Can you now set your sights on making an acquisition or investment in a
different portal on a lesser or equal scale to Excite?
Well, the Excite opportunity was less from a need to feel like we needed to add an additional service. They had been proactively out knocking on doors pretty aggressively after the AOL-Netscape agreement. So that's why we pursued [the acquisition discussions]. It wasn't because we felt we needed to acquire one of the mid-tier portals such as a Lycos or Excite.
A lot of people are saying that the two portals left are Lycos and
Yahoo. A lot of people are also counting the days left for either company
to remain independent. What do you think about that?
Lycos probably will remain on some people's white boards as an acquisition target. But from our standpoint, [being acquired] is not a part of our exit strategy. We think that we today have enough critical mass to be a big company standing five, ten years down the road. Unless we think [an acquisition] is necessary for our business to continue to grow--which it doesn't appear to be, it looks like we can grow on our own--we don't have any plans on talking that type of talk.

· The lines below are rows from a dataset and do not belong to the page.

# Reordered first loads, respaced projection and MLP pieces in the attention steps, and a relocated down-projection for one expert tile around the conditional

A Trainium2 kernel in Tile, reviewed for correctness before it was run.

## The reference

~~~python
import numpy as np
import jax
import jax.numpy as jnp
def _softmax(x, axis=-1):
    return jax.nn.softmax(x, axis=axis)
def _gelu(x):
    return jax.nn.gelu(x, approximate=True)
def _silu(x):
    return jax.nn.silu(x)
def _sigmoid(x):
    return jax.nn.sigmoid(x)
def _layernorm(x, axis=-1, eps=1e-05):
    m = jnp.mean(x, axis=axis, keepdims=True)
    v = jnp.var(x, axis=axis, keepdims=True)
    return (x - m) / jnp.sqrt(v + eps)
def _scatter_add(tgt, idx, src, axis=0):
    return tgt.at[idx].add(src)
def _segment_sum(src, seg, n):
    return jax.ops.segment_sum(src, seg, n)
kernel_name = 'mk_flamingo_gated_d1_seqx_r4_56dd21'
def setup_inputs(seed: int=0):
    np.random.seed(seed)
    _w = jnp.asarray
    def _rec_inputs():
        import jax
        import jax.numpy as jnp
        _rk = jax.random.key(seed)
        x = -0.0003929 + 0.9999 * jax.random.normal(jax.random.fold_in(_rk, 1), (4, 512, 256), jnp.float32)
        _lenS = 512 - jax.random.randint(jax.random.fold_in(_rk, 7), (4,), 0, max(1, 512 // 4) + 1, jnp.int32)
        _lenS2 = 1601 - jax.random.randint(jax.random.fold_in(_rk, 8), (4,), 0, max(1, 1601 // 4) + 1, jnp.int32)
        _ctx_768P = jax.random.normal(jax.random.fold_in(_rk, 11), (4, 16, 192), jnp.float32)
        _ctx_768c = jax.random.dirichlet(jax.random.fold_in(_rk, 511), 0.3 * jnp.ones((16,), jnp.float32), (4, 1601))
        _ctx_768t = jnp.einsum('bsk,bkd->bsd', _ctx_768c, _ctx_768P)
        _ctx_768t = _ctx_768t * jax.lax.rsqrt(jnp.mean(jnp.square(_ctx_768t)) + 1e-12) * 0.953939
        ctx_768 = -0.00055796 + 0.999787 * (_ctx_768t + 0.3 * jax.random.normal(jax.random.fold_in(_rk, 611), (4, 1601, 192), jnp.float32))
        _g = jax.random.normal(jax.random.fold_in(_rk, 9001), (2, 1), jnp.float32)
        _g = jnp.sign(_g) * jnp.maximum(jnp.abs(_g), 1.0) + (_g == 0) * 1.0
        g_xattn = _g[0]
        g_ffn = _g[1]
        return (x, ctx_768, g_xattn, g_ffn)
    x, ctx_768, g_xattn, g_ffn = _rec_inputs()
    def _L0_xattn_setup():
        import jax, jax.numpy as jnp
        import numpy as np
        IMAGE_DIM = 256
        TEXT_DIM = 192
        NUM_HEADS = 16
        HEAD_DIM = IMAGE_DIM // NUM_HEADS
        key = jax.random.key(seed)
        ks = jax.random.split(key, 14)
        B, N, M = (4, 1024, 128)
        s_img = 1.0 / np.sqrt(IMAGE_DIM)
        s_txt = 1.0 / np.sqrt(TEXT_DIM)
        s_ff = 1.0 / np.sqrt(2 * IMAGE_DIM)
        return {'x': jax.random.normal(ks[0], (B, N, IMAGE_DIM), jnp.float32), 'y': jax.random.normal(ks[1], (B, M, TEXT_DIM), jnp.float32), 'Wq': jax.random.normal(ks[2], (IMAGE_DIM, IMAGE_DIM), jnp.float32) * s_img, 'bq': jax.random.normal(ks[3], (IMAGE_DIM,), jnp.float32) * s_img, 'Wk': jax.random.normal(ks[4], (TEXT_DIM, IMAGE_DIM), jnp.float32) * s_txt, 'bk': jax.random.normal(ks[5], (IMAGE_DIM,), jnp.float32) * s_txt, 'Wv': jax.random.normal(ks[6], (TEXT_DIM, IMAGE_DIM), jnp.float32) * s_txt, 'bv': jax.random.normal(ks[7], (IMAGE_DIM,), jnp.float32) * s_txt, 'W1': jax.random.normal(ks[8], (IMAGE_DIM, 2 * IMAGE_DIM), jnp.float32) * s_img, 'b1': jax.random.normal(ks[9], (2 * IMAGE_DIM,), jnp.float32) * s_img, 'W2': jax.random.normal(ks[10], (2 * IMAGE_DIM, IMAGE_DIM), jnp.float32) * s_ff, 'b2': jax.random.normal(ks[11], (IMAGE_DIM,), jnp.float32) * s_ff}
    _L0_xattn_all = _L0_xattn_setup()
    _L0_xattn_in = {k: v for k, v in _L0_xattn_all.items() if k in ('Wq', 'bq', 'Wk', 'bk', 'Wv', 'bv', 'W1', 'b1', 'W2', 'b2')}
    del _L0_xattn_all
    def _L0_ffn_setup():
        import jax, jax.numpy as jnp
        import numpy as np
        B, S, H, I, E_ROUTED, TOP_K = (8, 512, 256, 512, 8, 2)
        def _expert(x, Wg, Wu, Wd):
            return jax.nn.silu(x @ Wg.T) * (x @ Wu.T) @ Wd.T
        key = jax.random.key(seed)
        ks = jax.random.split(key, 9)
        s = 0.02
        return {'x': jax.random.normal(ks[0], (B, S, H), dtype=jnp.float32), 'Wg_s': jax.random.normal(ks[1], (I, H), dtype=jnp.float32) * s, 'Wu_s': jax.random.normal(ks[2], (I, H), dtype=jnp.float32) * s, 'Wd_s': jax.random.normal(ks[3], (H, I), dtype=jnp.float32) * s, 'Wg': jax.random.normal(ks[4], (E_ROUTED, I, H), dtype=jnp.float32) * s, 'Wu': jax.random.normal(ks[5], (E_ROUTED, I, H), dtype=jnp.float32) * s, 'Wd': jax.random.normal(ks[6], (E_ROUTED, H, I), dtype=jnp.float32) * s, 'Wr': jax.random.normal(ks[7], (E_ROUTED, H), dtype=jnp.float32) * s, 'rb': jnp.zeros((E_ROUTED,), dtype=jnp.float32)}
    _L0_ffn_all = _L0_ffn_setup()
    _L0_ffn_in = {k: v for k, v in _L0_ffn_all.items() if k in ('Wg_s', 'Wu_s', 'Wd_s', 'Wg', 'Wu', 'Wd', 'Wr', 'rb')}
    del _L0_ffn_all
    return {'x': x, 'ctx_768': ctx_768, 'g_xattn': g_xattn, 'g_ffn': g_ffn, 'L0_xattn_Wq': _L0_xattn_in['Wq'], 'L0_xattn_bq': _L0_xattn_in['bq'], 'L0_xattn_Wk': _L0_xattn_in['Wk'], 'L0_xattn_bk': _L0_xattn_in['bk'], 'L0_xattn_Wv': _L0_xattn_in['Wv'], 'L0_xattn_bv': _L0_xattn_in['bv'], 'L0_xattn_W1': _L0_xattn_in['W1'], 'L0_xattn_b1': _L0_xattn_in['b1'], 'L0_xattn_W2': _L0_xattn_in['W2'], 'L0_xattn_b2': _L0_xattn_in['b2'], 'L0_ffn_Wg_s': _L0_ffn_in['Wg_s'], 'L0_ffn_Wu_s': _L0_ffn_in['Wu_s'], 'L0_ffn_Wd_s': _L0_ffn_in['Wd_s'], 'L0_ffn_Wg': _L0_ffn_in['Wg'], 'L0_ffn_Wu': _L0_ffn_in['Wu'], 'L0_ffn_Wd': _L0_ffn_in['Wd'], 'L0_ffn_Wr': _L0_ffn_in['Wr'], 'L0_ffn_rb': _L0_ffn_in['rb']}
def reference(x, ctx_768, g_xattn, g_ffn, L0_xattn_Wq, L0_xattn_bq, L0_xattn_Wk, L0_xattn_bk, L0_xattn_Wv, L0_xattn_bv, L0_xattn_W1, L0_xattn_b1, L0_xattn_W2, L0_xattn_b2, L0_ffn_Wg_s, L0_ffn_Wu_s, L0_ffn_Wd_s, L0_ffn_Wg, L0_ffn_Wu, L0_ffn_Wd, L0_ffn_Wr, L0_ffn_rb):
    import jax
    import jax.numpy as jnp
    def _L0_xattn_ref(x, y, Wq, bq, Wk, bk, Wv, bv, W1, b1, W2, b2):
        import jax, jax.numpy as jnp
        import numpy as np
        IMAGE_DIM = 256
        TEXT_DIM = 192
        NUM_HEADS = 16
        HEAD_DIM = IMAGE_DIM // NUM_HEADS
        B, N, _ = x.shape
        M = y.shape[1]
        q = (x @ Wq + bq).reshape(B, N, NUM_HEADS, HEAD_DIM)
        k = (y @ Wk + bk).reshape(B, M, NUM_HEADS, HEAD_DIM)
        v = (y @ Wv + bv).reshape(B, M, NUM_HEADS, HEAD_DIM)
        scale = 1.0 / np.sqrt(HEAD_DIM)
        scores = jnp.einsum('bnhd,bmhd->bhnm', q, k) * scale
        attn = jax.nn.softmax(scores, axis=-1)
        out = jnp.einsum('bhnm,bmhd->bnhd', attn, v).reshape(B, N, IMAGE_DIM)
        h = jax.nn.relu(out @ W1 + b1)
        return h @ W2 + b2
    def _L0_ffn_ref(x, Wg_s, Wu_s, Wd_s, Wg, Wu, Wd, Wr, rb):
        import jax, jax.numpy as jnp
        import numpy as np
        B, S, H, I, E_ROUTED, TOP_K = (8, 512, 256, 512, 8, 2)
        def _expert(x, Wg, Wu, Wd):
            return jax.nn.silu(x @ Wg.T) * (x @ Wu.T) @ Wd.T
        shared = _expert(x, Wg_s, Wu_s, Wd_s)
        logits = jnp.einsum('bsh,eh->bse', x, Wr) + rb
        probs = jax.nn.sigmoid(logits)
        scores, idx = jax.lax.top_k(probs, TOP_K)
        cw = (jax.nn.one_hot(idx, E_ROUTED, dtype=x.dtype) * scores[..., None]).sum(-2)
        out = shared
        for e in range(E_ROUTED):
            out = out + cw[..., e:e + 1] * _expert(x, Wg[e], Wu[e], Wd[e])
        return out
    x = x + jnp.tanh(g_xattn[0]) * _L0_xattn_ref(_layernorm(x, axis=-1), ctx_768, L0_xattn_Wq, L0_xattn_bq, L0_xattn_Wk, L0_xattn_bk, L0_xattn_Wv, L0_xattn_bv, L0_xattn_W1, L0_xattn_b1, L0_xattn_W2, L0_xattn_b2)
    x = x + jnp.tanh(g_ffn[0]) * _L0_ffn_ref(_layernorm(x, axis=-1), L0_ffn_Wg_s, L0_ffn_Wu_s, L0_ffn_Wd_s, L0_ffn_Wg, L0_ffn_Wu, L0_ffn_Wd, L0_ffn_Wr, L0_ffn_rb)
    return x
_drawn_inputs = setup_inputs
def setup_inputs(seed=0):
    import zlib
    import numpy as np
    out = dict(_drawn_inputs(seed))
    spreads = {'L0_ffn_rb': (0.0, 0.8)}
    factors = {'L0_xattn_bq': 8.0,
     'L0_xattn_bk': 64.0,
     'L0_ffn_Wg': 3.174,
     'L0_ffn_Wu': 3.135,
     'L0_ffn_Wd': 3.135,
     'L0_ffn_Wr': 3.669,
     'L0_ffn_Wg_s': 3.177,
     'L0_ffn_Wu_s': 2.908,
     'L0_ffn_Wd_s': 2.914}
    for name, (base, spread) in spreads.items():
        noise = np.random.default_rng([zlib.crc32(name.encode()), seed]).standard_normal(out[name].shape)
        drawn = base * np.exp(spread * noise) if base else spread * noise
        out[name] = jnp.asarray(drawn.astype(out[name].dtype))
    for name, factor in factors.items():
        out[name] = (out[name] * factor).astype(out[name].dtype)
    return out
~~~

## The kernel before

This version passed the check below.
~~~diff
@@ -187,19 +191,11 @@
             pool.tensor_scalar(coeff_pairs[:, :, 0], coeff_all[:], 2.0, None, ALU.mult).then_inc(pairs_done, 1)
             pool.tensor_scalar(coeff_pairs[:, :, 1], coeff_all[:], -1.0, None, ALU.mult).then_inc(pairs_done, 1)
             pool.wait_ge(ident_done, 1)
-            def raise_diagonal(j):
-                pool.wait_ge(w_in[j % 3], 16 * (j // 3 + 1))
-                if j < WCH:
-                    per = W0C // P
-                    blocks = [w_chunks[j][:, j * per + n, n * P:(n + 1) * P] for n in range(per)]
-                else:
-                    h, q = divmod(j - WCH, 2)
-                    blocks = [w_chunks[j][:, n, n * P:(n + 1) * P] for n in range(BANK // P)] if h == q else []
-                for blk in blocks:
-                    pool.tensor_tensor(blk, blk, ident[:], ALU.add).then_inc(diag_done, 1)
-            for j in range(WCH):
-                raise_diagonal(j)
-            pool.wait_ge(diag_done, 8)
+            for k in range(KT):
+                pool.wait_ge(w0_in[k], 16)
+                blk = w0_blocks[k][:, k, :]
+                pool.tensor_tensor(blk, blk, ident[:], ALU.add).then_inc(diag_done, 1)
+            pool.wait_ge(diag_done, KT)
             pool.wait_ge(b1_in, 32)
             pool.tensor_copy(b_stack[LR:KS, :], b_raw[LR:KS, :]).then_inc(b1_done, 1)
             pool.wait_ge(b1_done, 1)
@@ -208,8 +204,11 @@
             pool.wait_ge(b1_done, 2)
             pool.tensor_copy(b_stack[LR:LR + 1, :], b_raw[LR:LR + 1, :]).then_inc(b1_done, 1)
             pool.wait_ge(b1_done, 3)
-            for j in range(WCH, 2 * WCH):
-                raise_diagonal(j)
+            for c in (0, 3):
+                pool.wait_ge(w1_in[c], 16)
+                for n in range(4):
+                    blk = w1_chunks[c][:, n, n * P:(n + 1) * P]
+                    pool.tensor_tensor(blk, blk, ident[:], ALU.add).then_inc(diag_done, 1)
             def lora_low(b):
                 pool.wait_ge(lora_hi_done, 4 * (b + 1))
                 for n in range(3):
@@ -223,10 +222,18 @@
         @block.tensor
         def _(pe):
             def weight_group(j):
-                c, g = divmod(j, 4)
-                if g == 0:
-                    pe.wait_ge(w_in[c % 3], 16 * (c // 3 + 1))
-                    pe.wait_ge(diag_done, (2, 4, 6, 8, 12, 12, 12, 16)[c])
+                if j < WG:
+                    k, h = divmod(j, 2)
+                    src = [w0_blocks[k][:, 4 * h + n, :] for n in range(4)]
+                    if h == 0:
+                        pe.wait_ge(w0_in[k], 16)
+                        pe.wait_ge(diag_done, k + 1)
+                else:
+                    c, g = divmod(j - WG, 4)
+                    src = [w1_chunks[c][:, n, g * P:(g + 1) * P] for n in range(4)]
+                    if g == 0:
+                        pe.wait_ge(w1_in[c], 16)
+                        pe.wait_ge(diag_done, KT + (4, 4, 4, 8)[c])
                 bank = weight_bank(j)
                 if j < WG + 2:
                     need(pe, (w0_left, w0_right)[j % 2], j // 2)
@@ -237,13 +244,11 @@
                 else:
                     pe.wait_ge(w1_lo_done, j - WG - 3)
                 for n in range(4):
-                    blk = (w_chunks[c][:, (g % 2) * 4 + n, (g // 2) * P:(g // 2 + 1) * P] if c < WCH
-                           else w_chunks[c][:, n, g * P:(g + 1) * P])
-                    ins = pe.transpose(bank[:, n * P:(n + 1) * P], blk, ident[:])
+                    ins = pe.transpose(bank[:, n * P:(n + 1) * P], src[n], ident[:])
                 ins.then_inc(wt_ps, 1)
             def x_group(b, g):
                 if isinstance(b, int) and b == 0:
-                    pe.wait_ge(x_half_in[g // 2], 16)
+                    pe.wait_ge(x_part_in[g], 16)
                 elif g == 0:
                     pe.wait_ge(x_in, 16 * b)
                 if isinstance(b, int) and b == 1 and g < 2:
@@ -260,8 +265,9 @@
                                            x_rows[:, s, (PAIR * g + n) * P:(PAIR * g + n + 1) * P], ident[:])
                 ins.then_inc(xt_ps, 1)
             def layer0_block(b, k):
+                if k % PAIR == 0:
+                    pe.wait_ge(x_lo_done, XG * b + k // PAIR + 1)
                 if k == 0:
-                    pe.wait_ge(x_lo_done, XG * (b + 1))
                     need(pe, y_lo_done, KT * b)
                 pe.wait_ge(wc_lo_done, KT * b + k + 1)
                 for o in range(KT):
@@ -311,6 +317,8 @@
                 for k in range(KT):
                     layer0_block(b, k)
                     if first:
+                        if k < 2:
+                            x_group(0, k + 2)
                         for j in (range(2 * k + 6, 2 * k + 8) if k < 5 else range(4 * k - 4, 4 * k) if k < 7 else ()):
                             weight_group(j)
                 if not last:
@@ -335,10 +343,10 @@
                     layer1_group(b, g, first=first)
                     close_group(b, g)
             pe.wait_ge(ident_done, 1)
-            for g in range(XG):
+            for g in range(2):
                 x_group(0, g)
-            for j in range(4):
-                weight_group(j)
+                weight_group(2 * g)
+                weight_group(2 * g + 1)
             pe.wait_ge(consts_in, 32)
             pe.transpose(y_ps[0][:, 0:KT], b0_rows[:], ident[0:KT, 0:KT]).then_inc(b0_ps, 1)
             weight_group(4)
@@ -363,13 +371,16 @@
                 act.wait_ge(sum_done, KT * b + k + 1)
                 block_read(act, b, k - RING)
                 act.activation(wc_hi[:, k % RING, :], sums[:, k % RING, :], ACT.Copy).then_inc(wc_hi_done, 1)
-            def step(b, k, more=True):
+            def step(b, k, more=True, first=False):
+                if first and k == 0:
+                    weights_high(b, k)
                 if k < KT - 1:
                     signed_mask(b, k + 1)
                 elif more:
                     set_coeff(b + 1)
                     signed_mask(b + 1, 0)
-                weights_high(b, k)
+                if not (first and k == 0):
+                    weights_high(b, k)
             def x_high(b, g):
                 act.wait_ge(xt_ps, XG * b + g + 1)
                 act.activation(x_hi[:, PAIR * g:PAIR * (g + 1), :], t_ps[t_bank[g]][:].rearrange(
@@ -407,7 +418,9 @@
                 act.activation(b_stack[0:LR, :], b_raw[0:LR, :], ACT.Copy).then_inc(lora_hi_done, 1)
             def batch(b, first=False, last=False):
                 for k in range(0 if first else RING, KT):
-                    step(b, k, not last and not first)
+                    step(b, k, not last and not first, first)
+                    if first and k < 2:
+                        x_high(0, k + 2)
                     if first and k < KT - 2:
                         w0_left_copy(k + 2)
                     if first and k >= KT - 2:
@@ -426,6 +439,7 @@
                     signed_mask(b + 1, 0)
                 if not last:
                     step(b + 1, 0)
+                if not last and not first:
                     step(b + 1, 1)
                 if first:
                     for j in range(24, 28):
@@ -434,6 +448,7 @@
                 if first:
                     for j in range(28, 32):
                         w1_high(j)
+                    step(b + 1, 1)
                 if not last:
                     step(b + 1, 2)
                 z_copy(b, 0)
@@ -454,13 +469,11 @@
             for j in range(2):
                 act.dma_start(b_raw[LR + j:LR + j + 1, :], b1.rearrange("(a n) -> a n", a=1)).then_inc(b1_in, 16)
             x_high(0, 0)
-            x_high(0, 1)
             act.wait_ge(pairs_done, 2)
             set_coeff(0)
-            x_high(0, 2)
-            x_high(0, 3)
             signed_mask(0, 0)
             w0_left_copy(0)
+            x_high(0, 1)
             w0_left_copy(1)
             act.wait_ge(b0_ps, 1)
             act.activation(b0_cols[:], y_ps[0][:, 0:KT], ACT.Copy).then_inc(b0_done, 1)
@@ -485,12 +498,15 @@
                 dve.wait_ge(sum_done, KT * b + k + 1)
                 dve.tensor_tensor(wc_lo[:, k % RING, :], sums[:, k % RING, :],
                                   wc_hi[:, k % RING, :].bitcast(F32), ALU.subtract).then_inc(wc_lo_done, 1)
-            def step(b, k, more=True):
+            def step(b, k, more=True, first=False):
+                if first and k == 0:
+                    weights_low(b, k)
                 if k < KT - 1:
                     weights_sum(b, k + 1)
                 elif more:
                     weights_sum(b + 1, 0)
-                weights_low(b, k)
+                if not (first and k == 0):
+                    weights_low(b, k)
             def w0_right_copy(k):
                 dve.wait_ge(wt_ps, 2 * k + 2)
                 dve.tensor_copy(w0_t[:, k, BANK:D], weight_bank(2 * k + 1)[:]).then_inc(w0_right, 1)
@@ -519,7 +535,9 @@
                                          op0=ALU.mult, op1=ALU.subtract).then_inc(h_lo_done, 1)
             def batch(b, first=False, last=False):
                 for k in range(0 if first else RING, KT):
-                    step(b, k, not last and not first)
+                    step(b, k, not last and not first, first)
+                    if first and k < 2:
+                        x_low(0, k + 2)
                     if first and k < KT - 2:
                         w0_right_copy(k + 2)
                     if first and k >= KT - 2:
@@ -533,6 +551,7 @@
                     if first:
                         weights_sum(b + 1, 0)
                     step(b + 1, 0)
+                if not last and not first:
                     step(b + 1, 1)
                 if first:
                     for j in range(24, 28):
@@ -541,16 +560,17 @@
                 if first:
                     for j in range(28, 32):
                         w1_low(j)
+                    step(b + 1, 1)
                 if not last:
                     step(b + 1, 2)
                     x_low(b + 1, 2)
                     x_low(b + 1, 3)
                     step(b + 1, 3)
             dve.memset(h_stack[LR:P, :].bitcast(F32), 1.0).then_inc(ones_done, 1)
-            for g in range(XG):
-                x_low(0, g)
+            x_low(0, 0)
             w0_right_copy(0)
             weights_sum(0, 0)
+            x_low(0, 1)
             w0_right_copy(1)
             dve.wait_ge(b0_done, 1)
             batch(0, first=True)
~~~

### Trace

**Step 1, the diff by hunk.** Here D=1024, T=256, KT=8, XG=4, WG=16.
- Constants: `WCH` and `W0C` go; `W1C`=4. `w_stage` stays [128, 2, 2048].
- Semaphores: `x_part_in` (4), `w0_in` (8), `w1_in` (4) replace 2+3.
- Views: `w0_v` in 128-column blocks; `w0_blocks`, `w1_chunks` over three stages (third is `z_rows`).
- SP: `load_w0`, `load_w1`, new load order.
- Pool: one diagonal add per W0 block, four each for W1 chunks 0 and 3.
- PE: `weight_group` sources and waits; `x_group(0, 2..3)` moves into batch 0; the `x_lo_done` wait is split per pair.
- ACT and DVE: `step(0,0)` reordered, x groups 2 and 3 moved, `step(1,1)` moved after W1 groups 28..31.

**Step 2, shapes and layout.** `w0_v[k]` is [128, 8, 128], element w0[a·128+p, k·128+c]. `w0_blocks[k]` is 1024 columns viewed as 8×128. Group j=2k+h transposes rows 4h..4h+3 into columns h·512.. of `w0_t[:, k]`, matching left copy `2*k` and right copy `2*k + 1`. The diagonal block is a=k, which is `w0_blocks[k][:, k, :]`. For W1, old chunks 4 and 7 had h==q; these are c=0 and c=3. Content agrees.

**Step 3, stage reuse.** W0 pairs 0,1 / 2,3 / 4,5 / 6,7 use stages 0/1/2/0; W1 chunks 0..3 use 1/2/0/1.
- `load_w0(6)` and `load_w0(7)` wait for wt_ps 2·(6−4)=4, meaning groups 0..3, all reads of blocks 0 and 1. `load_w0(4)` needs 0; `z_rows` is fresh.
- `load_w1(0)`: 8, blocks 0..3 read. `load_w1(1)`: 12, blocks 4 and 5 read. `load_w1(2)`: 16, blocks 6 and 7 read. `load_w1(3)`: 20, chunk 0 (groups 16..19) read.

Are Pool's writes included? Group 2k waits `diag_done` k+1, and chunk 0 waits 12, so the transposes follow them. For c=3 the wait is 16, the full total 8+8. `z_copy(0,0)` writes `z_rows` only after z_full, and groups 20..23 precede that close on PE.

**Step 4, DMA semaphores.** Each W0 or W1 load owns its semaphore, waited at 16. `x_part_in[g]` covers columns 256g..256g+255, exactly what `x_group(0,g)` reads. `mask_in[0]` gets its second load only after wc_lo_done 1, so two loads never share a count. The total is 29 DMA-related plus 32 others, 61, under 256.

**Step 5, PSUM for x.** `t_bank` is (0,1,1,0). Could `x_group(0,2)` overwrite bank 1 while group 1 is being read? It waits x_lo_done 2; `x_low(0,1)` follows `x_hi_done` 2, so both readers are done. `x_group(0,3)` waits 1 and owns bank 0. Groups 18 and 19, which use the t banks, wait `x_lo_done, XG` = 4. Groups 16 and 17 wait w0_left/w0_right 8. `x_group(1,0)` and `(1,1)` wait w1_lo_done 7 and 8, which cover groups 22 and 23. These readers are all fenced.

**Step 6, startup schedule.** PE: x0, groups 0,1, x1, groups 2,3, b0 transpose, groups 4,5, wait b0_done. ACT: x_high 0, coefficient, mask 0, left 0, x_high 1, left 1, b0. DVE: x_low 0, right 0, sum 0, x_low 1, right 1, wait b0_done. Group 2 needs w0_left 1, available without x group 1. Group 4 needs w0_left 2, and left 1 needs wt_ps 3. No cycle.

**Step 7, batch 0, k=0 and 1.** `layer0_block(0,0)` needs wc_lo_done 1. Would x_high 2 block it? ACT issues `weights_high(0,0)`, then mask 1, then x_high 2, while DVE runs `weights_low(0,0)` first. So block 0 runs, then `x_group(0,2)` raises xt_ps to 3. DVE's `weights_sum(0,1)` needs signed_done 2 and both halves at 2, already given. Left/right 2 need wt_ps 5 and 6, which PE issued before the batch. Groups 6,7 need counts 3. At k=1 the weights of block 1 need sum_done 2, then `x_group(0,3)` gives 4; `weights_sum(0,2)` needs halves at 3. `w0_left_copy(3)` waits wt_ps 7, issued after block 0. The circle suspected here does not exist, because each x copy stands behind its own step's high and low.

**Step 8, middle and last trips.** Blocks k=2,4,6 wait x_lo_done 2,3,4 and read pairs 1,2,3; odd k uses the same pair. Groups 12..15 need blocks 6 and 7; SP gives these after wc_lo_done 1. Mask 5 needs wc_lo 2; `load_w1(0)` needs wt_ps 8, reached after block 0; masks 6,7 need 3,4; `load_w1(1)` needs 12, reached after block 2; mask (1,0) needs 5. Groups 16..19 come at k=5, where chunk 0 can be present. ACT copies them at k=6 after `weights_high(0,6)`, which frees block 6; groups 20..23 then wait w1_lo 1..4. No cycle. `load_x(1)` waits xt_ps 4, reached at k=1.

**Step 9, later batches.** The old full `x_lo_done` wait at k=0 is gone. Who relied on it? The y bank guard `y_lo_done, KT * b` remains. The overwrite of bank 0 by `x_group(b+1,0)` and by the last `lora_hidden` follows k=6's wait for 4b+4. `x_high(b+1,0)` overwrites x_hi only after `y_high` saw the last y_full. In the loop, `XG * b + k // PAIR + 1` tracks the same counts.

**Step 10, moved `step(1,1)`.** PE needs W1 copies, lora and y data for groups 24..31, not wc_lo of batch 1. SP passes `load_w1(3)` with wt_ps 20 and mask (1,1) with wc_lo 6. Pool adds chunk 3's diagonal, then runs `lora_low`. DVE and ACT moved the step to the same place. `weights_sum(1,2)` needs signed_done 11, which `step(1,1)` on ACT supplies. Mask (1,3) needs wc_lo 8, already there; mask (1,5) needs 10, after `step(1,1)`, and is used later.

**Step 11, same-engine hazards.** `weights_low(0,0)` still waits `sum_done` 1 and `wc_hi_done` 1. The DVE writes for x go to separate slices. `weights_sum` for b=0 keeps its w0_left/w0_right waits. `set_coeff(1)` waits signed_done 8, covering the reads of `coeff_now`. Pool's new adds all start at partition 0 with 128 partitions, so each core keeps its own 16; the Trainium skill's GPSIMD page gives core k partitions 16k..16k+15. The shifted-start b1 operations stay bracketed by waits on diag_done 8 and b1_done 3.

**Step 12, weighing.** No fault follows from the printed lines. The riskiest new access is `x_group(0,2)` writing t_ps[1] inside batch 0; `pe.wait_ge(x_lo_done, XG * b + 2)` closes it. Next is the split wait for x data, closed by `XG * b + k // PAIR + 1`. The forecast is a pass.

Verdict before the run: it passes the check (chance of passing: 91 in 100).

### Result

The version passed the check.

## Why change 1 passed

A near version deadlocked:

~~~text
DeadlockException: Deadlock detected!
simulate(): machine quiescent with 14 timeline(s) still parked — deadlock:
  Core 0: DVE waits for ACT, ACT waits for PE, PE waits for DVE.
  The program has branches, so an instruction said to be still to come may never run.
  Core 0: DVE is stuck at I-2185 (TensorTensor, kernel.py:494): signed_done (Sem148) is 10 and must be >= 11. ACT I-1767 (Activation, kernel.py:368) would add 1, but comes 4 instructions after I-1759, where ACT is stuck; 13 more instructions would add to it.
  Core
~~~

The portal space is becoming more and more consolidated--with AOL and
Netscape, the Go Network, Microsoft, and
now @Home and Excite--who do you really see as your main competitors here?
Who are the ones you are watching out for the most?
We do believe there will be three big, global-branded networks that are going to probably emerge. Right now, just looking at it, we believe still Microsoft, AOL, and Yahoo are the best-positioned companies in there to be one of those big three. So, we view AOL and Microsoft as competitive for usage and eyeballs, and are the biggest folks up there. Then, of course, you never want to take your eye off the ball with the scrappy ones--the Excites and the new @Home ones. But, it's mostly AOL and Microsoft.
Do you anticipate that there will be a way that @Home and Excite could
shut you out of their service? If so, could that be a problem?
No. At the @Home conference call [Wednesday], [chief executive Tom Jermoluk] made it really clear that they will have an open access platform that will carry AOL, Yahoo, MSN, and whatever services, on a business relationship. Even without Washington, D.C., having to throw its muscle around a little bit, it will be an open platform. Folks will be able to get to Yahoo. We feel we will be able to promote Yahoo from the @Home platform as we had planned to do in the normal course of business.